Jack Clayton highlighted a new feature in the latest nightly that allows dynamic libpython selection, removing the need to set MOJO_PYTHON_LIBRARY. This improvement ensures access to Python modules in the active environment and the folder of the target Mojo file or executable. Cohere has raised $450 million in funding, IBM's Granite models are praised for transparency and enterprise benefits, and Databricks celebrated being named a leader in Forrester’s AI foundation models report. Qwen 2 model is released, beating Llama 3 with a 128K context window, while Browserbase announces a seed funding and Nox launches a new AI assistant. Several tweets and updates are mentioned related to AI discussions and launches. Cohere announced a startup program for early-stage founders and detailed changes to their Chat API effective June 10th, emphasizing multi-step tool use options. Links to relevant articles and resources are provided.

Nous Research AI World-Sim

The section discusses updates made to the WorldSim Console to fix mobile text input bugs and introduce new features like improved commands and the ability to disable visual effects. Specific bug fixes for users were also addressed, including a text duplication glitch and text jumping while typing. The section highlights the enhancements made in the WorldSim Console for a better user experience.

Qwen2 Launch and LangChain AI Discussions

The Qwen2 model launch was announced in the LAION channel, featuring significant enhancements from Qwen1.5. The model supports additional languages, excels in benchmarks, and extends context length. LangChain AI discussions in another channel covered topics such as constructing knowledge graphs, tracking customer token consumption, confusion over tools decorator, creating colorful diagrams for RAG, agent collaboration frameworks, and searching for GUI helper files.

Newsletter and Sponsor

This section includes a link to a newsletter at latent.space and mentions that the content is brought to you by Buttondown, a platform for starting and growing newsletters.


FAQ

Q: What are some highlights of the Qwen2 models mentioned in the essay?

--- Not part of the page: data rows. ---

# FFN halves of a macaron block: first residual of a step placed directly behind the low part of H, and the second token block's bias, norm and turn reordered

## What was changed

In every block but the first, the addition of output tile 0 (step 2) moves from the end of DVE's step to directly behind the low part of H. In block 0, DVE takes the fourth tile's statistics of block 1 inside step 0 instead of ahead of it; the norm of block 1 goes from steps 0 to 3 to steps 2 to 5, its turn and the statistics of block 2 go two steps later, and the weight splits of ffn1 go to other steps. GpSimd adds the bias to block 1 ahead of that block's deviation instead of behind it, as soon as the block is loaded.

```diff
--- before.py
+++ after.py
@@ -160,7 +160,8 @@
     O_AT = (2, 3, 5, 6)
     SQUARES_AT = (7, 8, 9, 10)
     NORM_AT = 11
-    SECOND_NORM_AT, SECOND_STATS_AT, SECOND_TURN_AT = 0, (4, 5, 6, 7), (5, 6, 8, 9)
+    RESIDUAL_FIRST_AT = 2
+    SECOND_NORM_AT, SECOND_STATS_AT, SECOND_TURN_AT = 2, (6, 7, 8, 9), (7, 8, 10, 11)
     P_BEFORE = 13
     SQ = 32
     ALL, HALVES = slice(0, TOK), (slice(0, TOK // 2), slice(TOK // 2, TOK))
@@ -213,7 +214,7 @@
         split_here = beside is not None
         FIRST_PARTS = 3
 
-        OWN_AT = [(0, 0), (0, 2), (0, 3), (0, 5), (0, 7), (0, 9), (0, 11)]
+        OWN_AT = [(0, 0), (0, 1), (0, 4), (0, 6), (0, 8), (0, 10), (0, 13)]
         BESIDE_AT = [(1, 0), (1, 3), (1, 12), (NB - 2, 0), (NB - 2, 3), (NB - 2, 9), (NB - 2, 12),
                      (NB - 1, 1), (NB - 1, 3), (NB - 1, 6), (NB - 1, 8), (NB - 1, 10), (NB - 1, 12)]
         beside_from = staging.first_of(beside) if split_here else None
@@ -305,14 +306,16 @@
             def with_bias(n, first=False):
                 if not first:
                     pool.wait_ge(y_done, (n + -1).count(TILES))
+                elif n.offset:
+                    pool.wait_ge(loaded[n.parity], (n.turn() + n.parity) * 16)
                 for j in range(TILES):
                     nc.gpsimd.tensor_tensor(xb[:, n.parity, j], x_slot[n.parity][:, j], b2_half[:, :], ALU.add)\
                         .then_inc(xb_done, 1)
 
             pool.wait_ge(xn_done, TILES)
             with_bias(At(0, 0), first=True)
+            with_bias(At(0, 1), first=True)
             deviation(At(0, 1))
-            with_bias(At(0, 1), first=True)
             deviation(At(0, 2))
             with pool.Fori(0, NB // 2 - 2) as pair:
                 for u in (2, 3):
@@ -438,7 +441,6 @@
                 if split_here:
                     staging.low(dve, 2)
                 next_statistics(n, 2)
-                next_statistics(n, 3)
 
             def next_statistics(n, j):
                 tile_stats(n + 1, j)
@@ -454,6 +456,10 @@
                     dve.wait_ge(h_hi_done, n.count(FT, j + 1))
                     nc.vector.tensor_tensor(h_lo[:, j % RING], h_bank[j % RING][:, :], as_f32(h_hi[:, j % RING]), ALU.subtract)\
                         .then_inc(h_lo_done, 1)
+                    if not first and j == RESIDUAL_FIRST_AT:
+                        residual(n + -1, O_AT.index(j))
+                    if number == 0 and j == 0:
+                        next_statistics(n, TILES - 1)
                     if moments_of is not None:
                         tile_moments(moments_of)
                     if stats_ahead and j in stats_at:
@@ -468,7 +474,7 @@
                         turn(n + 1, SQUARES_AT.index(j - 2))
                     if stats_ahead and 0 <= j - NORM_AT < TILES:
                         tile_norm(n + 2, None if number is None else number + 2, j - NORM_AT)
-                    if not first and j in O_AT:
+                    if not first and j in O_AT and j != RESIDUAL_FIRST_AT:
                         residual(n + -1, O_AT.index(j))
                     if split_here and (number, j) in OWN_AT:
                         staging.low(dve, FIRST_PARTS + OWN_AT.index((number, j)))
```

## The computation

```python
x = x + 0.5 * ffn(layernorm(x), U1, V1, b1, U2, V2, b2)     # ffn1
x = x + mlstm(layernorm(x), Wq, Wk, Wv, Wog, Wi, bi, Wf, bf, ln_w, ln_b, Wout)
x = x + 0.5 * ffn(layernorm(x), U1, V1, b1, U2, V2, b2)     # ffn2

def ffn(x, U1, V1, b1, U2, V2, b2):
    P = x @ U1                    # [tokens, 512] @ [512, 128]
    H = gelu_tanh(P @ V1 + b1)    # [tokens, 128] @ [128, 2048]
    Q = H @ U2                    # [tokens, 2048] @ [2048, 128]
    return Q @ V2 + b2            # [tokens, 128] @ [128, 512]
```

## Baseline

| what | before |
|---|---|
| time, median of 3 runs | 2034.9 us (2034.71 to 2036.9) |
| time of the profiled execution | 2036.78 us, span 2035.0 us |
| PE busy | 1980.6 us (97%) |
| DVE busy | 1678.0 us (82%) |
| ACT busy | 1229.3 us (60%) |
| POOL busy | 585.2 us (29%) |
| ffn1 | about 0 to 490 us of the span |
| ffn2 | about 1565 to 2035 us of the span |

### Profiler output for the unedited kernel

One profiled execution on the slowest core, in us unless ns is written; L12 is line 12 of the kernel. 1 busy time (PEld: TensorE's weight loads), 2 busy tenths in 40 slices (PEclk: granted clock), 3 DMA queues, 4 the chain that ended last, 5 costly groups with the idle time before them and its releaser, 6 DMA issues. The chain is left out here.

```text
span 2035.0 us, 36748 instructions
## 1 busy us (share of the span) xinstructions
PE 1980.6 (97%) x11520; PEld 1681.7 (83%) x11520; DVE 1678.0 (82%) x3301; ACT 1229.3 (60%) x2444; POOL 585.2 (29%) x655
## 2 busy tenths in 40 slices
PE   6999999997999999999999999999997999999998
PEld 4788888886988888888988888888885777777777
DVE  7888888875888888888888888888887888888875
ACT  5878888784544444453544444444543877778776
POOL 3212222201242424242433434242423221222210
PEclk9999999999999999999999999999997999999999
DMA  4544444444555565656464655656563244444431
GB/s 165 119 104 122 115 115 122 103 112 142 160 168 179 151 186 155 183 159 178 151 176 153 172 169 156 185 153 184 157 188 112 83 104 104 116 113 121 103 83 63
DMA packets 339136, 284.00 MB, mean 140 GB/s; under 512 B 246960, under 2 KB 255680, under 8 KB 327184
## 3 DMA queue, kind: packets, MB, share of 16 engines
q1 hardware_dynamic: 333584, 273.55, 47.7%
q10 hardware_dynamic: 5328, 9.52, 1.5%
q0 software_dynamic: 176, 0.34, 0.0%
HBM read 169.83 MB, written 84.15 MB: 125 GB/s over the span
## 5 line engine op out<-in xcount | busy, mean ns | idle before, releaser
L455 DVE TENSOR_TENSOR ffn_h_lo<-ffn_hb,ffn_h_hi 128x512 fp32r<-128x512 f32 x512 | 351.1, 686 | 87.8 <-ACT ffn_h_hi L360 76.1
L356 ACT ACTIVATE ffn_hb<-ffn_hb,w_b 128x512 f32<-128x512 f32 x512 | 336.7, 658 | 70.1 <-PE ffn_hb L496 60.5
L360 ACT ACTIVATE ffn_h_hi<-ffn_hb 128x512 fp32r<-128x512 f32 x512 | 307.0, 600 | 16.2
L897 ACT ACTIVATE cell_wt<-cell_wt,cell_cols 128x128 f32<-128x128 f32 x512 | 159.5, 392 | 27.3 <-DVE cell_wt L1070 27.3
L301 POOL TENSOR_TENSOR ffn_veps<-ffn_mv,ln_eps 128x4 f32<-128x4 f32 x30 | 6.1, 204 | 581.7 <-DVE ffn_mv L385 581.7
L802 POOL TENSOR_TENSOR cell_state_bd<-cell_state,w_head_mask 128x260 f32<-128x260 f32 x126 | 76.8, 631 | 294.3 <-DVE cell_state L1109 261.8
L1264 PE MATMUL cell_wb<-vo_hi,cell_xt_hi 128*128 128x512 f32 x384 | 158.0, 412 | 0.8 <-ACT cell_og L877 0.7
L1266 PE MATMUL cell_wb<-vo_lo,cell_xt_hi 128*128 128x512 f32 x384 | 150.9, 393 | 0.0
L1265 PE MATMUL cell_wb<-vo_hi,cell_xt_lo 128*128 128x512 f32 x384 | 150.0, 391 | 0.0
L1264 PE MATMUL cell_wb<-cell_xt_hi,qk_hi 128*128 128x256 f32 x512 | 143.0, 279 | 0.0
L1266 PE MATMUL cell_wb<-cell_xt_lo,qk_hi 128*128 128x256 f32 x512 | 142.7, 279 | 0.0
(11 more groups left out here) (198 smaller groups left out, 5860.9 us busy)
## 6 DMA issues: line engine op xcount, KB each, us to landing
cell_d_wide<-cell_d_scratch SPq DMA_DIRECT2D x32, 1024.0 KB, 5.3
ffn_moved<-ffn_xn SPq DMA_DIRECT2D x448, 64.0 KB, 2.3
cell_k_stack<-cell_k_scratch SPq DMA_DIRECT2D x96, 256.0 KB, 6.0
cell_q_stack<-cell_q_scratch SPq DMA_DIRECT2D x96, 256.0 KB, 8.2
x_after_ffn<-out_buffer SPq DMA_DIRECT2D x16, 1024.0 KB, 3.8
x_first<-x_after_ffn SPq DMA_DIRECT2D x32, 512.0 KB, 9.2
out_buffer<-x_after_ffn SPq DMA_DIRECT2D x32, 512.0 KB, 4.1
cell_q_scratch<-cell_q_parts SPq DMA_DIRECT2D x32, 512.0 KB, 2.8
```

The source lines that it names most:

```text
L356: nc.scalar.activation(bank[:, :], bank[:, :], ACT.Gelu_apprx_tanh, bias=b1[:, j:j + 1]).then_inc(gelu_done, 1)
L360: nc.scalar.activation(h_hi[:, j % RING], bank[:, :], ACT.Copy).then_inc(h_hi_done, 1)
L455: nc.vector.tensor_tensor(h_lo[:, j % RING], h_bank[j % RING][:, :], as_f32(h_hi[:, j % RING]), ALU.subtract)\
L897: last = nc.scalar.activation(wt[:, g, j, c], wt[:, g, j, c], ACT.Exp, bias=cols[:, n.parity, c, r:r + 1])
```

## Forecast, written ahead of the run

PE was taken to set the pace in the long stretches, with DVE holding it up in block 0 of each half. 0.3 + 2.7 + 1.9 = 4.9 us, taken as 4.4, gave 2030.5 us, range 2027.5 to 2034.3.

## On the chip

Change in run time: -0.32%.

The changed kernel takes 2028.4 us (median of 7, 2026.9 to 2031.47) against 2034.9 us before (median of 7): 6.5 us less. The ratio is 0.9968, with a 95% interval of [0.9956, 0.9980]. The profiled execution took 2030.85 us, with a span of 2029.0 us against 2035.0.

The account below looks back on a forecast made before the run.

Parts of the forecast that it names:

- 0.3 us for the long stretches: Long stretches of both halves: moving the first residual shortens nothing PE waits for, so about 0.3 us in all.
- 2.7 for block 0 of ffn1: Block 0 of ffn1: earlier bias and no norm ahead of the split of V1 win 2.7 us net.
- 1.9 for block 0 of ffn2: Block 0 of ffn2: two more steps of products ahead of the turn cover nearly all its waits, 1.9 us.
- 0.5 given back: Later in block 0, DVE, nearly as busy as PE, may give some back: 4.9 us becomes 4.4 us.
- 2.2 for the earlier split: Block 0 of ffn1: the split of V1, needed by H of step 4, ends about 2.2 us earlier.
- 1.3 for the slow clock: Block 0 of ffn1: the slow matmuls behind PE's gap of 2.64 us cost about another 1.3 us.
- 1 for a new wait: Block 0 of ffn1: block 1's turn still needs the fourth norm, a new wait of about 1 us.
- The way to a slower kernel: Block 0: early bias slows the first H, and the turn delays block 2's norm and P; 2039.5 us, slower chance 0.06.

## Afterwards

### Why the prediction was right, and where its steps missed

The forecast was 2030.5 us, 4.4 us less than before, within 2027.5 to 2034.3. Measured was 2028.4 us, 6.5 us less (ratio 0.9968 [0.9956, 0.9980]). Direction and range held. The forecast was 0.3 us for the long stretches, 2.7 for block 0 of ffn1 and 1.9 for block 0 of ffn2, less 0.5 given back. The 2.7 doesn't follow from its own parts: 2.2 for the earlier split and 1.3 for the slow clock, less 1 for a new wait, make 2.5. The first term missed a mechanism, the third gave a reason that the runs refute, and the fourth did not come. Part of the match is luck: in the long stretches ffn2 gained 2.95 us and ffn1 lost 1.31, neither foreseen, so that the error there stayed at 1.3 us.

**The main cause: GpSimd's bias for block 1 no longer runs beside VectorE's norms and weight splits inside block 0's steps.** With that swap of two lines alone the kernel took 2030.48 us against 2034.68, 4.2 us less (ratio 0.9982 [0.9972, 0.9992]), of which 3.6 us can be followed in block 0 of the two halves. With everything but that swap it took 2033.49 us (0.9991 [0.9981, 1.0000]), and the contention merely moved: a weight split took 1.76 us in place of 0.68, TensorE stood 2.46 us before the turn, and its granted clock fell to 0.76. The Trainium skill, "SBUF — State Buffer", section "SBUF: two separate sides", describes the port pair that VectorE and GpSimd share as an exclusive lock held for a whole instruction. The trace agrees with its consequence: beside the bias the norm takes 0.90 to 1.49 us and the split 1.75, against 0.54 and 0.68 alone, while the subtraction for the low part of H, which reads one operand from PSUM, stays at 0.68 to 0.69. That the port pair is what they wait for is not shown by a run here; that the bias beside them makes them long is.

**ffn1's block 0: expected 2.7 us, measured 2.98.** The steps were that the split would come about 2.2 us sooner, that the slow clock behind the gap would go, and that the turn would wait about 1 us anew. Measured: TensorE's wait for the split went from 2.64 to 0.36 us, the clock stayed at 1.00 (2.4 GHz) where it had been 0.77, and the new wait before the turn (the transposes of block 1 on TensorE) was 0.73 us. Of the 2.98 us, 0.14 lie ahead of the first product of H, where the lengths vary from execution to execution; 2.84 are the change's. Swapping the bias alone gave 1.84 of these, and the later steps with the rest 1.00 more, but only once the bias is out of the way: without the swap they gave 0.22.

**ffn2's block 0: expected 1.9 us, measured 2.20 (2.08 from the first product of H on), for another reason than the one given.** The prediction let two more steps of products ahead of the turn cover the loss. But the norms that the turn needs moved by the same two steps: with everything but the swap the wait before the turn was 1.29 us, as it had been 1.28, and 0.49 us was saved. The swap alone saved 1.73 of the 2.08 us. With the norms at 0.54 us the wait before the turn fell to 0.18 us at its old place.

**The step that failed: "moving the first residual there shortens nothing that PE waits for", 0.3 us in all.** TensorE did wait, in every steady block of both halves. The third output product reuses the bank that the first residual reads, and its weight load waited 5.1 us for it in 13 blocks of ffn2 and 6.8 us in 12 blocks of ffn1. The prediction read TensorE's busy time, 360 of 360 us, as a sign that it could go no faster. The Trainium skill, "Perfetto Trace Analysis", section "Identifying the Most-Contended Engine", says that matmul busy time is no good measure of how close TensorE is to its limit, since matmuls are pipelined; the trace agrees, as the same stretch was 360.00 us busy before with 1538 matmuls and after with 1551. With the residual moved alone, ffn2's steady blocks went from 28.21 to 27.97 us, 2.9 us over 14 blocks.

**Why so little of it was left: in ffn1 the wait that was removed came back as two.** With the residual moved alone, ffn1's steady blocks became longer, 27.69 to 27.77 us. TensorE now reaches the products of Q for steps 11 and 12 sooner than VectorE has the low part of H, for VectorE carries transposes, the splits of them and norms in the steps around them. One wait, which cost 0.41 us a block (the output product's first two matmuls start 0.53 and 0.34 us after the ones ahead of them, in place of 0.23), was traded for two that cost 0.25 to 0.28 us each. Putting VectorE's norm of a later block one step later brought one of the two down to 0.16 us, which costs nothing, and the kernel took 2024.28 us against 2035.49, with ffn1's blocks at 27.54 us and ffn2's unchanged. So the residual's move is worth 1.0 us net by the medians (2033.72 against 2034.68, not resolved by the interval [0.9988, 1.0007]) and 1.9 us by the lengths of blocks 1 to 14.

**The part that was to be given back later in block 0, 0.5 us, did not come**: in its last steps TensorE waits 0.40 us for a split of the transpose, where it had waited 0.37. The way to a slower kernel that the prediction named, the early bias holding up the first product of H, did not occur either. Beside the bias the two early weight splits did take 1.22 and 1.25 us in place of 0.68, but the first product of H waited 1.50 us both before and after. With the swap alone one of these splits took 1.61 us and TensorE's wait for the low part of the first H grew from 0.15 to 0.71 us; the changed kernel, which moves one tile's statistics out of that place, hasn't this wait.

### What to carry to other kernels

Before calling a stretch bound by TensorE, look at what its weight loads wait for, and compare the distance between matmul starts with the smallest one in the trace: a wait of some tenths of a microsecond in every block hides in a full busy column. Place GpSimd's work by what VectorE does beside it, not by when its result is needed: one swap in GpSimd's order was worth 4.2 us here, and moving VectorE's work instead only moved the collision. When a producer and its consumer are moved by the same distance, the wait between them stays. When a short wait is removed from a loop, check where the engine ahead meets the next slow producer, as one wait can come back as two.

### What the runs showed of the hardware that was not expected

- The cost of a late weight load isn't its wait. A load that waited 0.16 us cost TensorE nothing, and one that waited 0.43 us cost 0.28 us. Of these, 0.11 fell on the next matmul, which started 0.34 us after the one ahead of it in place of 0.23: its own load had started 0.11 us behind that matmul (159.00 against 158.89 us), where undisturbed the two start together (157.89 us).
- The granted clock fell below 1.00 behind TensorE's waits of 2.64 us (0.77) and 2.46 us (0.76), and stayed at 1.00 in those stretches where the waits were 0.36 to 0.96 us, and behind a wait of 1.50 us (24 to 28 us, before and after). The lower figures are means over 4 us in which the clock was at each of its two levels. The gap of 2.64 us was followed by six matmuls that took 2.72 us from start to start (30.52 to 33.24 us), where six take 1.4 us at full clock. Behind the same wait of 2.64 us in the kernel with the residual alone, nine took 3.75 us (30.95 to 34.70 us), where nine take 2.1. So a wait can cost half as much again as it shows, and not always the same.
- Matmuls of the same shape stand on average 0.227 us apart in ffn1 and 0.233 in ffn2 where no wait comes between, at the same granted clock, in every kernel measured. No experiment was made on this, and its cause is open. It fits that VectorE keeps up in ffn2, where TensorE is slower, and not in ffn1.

A: The Qwen2 models are highlighted for their multilingual capabilities, enhanced benchmarks, and practical evaluations. They are part of various AI-related developments shared on Discord.

Q: What is Mistral AI's documentation on Retrieval-augmented generation (RAG) about?

A: Mistral AI's documentation on RAG provides guidance on how to implement Retrieval-augmented generation, an AI framework that combines the capabilities of Large Language Models (LLMs) and information retrieval systems to generate content or answer questions.

Q: What are some key features of the Nvidia open weights variants released?

A: Nvidia released open weights versions of its models in 8B and 48B variants. These models are aimed at training transformer models at scale and ongoing research in scaling training processes.

Q: What was highlighted about using ChatGPT models for archival work?

A: Historians found that AI, particularly GPT models like ChatGPT, could significantly aid in transcribing and translating historical documents. This led to the creation of HistoryPearl, a system that outperformed human graduate students in terms of speed and cost for transcribing documents.

Q: What is the QJL quantization approach for LLMs focused on?

A: The QJL method applies a Johnson-Lindenstrauss transform followed by sign-bit quantization to LLMs. This approach aims to eliminate memory overheads in storing key-value (KV) embeddings, significantly compressing KV cache requirements without compromising performance.

Logo

Get your own AI Agent Today

Thousands of businesses worldwide are using Chaindesk Generative AI platform.
Don't get left behind - start building your own custom AI chatbot now!